Она измученней, чем он, ему в лицо:
— Да это же он сделал, Кол! Он! А тебе я смотрю все равно. Тебе говорят о мафии а ты этого словно и не слышишь. Из-за него Марта погибла, а ты ведешь себя так, словно этого не понимаешь! Ты ведешь себя так, словно другие люди тебя не волнуют, есть они или нет их, тебе все равно! Тебе лишь бы ехать!
Сквозь трещину в стене недвижно смотрит. Люди в трансе.
— Здесь ловить нам нечего, берем мой фильм и вперед! Откроем для себя все города на свете! Почему ты не танцуешь, Анджелин?
— Фил, Роббинс, теперь еще и Марта — если и дальше так пойдет, скоро ты один останешься! А может быть, на очереди ты, а, Кол?
— Сигара отказывалась гореть. Он швырнул ее в угол и направился к провалу древнего проема.
— Энджи, ты жуткая зануда, ты живешь вчерашним днем!
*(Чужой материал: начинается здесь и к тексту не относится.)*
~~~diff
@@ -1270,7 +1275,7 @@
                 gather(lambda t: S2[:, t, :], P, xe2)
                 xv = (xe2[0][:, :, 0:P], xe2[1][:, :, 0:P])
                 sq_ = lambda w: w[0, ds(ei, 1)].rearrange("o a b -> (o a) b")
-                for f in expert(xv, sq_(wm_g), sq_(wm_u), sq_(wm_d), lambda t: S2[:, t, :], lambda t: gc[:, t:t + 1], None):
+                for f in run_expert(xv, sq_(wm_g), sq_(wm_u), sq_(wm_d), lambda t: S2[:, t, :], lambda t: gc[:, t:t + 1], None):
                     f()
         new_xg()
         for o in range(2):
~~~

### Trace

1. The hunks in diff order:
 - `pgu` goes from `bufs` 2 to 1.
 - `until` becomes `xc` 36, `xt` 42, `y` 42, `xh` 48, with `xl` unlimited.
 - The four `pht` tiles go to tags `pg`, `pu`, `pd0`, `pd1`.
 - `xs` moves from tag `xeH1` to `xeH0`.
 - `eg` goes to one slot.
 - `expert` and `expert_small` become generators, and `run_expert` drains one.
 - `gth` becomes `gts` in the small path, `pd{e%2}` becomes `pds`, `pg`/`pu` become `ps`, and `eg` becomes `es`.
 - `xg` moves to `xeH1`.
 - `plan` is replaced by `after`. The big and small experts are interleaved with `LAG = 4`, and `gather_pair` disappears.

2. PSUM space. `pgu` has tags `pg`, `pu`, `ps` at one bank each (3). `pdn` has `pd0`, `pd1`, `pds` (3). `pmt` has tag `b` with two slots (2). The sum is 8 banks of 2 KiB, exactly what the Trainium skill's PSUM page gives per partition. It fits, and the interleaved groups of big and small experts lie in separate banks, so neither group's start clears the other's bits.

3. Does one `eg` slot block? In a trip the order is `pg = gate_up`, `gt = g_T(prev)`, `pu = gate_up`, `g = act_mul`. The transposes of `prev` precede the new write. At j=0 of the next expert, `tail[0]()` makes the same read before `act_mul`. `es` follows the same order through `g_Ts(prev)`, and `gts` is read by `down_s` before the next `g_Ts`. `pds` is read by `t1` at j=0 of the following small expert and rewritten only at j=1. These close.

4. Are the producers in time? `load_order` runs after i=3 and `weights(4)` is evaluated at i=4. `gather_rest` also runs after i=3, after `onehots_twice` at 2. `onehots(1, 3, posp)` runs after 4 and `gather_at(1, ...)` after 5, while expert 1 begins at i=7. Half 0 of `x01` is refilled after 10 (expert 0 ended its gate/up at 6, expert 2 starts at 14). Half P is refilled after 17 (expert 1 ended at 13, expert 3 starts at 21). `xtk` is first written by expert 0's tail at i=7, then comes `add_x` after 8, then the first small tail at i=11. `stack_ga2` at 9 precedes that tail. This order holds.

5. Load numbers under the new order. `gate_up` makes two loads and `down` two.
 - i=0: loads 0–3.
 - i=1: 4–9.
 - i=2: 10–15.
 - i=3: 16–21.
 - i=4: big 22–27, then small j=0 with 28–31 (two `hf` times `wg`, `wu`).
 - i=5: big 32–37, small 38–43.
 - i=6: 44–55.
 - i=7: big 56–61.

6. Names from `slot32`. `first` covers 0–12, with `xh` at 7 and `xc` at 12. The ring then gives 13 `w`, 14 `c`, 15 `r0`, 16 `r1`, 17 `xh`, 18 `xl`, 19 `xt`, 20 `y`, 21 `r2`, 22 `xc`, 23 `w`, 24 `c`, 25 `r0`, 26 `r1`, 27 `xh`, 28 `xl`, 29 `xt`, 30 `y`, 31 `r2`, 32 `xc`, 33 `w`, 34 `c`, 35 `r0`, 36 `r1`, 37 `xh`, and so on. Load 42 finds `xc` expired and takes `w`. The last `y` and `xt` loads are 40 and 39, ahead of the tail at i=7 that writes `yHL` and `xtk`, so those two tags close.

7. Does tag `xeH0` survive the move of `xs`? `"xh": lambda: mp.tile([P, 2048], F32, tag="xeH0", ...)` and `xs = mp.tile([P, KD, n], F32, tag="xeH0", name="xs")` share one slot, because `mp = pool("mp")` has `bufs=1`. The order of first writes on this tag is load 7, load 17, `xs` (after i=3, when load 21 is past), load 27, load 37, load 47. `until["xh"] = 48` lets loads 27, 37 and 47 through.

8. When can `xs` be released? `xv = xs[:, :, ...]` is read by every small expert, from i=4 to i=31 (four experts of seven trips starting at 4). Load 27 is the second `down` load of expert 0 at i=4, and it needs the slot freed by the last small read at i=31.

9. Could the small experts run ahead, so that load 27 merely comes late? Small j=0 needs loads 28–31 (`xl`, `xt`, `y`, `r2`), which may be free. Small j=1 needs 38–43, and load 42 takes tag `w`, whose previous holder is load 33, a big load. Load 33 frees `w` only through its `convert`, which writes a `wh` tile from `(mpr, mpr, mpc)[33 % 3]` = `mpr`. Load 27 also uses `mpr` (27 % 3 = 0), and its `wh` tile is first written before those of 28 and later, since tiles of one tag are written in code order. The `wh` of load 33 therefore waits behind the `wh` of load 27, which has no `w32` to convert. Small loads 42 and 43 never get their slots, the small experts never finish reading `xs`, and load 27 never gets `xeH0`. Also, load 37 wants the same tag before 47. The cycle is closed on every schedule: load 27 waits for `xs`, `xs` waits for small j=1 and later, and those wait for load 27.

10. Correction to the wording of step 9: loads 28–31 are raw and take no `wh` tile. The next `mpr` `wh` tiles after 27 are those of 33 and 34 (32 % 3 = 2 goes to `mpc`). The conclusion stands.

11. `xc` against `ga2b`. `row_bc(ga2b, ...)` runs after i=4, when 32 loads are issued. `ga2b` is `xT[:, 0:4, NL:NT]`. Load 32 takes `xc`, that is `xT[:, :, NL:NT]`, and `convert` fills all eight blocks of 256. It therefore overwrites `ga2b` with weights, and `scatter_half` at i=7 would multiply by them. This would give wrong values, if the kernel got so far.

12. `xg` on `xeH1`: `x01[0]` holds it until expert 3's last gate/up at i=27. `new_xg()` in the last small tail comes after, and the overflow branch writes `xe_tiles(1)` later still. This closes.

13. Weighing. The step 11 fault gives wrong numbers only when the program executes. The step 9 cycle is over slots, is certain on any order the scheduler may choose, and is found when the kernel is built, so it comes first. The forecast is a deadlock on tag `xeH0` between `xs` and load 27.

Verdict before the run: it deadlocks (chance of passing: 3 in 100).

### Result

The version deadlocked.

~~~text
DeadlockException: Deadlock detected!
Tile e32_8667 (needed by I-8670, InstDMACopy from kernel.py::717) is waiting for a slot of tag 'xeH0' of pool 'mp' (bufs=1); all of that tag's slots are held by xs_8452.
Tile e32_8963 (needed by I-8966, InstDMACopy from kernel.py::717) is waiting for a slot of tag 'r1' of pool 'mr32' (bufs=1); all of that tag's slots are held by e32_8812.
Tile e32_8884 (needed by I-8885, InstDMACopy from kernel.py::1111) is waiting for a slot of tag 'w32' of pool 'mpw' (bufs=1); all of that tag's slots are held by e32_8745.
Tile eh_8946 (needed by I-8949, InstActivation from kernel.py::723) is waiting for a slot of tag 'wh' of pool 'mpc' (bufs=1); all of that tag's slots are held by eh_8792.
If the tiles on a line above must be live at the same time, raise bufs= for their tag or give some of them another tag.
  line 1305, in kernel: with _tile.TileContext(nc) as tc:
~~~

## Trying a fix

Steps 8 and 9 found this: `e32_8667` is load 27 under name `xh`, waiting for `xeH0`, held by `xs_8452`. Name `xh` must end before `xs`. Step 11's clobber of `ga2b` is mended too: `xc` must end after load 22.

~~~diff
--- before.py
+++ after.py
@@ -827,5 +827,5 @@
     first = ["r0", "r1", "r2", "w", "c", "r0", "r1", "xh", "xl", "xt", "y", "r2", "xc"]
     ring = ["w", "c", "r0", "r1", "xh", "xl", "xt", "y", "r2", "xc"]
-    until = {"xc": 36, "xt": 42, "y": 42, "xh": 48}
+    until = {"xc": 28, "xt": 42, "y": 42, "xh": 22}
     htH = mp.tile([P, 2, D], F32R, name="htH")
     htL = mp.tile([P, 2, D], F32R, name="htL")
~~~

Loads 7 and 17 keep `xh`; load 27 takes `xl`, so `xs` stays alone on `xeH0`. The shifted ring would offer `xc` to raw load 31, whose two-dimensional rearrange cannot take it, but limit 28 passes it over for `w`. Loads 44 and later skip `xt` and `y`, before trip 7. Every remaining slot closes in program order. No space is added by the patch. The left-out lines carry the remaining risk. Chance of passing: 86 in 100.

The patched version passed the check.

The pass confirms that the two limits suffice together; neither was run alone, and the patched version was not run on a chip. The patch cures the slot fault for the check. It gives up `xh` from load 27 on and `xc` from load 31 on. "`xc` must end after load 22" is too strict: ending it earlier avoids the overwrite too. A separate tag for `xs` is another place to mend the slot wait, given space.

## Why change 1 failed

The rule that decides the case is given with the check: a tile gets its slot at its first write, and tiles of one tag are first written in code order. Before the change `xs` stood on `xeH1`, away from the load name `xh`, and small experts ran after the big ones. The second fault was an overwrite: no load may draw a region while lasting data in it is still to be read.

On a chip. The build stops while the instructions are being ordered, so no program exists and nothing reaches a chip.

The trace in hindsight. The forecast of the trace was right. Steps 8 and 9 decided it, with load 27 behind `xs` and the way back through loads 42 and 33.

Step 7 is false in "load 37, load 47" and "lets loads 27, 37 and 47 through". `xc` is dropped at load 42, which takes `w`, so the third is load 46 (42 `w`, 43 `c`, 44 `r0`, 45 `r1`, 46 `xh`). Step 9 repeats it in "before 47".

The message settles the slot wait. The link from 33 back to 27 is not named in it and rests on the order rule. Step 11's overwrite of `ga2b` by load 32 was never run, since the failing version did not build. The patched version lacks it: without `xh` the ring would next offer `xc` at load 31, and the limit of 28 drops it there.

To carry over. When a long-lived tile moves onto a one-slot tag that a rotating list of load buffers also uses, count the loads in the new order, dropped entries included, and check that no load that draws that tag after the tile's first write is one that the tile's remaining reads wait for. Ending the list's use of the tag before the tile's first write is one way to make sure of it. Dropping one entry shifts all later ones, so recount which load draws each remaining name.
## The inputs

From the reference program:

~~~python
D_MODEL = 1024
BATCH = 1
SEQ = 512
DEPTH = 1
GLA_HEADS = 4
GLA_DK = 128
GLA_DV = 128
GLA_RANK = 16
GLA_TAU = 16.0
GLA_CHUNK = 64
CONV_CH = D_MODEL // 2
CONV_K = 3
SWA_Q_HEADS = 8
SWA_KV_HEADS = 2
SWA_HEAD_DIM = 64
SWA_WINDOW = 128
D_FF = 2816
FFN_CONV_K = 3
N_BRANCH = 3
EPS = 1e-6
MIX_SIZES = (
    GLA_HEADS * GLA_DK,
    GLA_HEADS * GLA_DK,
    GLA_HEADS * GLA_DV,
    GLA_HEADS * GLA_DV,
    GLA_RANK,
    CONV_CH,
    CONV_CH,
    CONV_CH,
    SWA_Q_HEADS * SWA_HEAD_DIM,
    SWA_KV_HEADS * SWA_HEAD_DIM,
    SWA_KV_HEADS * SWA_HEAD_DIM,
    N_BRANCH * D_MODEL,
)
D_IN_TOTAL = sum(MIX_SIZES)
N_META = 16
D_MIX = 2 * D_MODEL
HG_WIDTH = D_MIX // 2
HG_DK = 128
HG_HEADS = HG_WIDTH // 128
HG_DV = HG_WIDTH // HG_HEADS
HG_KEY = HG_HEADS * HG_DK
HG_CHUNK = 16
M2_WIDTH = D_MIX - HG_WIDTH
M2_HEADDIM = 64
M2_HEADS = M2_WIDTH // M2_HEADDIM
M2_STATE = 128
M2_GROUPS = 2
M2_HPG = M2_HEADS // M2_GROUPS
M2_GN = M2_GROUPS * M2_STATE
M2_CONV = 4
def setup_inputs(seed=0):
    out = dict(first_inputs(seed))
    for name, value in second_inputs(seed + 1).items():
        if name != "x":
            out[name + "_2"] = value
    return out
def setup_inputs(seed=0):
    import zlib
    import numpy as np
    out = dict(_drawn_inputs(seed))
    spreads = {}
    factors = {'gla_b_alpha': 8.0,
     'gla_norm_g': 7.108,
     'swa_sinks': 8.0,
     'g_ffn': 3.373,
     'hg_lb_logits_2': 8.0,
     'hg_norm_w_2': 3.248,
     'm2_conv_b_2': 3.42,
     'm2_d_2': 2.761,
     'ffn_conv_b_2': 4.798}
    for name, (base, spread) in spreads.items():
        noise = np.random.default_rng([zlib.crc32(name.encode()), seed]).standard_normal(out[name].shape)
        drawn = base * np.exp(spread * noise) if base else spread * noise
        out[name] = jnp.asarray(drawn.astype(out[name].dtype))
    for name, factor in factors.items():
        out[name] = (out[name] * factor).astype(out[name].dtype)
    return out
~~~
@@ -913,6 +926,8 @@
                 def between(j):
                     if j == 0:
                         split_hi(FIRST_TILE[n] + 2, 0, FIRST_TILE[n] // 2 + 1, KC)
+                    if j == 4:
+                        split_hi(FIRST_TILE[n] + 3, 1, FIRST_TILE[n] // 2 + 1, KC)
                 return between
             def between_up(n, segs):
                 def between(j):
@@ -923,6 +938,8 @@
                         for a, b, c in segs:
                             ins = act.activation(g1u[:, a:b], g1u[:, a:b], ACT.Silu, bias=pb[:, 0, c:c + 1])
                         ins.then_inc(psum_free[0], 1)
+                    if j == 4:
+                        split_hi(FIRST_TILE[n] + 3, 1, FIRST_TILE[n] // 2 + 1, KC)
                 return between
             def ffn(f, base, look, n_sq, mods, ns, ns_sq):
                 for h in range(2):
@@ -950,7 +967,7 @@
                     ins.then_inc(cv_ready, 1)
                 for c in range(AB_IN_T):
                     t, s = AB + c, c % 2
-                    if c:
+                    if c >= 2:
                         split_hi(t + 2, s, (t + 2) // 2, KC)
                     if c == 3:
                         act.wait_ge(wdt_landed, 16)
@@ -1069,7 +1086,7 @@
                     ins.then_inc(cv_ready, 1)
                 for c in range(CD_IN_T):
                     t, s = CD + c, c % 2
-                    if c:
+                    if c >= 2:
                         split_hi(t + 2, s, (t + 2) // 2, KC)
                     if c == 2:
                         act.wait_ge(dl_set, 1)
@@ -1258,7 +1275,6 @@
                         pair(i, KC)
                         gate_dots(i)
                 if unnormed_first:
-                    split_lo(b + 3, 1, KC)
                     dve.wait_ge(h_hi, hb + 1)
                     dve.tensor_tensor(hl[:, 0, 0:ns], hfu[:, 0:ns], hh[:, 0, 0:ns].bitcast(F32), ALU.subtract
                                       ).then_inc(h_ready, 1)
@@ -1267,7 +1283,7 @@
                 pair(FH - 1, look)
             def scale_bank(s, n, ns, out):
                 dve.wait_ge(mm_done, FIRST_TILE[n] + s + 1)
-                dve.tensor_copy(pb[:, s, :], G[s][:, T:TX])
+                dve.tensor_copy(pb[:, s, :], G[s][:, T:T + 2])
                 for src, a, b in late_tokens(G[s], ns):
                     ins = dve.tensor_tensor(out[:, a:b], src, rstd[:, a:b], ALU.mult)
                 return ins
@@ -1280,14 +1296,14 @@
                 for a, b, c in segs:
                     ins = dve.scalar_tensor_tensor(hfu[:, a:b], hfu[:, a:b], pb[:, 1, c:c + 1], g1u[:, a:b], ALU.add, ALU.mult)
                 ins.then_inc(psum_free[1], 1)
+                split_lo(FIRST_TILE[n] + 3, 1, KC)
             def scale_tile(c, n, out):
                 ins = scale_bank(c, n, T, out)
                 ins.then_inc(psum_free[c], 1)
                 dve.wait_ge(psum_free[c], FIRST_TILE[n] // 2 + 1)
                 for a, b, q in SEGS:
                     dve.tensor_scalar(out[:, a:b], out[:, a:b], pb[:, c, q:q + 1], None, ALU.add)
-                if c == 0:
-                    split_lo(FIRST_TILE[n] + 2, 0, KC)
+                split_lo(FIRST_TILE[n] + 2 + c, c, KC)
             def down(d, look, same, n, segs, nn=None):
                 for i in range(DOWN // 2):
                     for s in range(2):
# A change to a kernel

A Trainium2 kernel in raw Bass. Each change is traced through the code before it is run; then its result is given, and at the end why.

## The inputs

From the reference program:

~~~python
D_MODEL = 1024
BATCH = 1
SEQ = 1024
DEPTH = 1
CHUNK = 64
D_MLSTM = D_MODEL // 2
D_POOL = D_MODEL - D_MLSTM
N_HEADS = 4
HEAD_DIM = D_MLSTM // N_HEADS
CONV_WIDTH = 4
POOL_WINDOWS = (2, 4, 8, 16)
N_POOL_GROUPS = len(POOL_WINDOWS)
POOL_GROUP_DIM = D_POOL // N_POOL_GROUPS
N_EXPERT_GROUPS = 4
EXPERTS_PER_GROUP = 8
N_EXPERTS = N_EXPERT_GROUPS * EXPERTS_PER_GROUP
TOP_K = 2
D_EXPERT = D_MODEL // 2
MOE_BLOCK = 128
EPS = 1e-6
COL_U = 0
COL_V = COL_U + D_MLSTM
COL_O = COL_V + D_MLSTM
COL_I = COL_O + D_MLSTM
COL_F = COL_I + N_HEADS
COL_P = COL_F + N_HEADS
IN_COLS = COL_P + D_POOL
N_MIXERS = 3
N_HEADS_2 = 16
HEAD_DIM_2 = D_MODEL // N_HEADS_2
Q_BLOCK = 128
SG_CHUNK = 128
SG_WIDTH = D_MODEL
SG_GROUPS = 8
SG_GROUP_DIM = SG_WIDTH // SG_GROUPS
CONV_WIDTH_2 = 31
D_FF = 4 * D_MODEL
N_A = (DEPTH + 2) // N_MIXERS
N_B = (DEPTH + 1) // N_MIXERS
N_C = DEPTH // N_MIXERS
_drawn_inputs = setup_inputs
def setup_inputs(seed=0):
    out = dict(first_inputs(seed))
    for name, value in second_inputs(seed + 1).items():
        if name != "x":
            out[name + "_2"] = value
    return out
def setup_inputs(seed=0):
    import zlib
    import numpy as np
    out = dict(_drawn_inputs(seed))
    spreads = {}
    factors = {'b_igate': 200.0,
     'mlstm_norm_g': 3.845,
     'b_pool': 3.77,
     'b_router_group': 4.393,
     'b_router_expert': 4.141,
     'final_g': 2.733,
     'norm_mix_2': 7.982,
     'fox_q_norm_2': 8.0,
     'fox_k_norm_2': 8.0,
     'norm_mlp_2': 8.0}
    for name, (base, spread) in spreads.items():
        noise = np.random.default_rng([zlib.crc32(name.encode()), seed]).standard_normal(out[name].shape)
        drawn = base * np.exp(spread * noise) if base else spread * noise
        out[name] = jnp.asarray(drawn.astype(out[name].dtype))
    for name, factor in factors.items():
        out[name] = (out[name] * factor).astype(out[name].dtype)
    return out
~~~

Марта могла накачаться чем-то не тем, случается и такая вещь, как передозировка, — в твоем возрасте такие вещи надо знать. И еще. Просто так это никогда не бывает. Латентная смерть — так это называется, она отправилась туда, куда и хотела. Это, конечно, же скверно, но что с этим можно поделать — судьба есть судьба. Мы старались сделать все от нас зависящее, но это было уже не в наших силах — ты понимаешь?
Лежит недвижно, бездыханна, холодна, недвижно.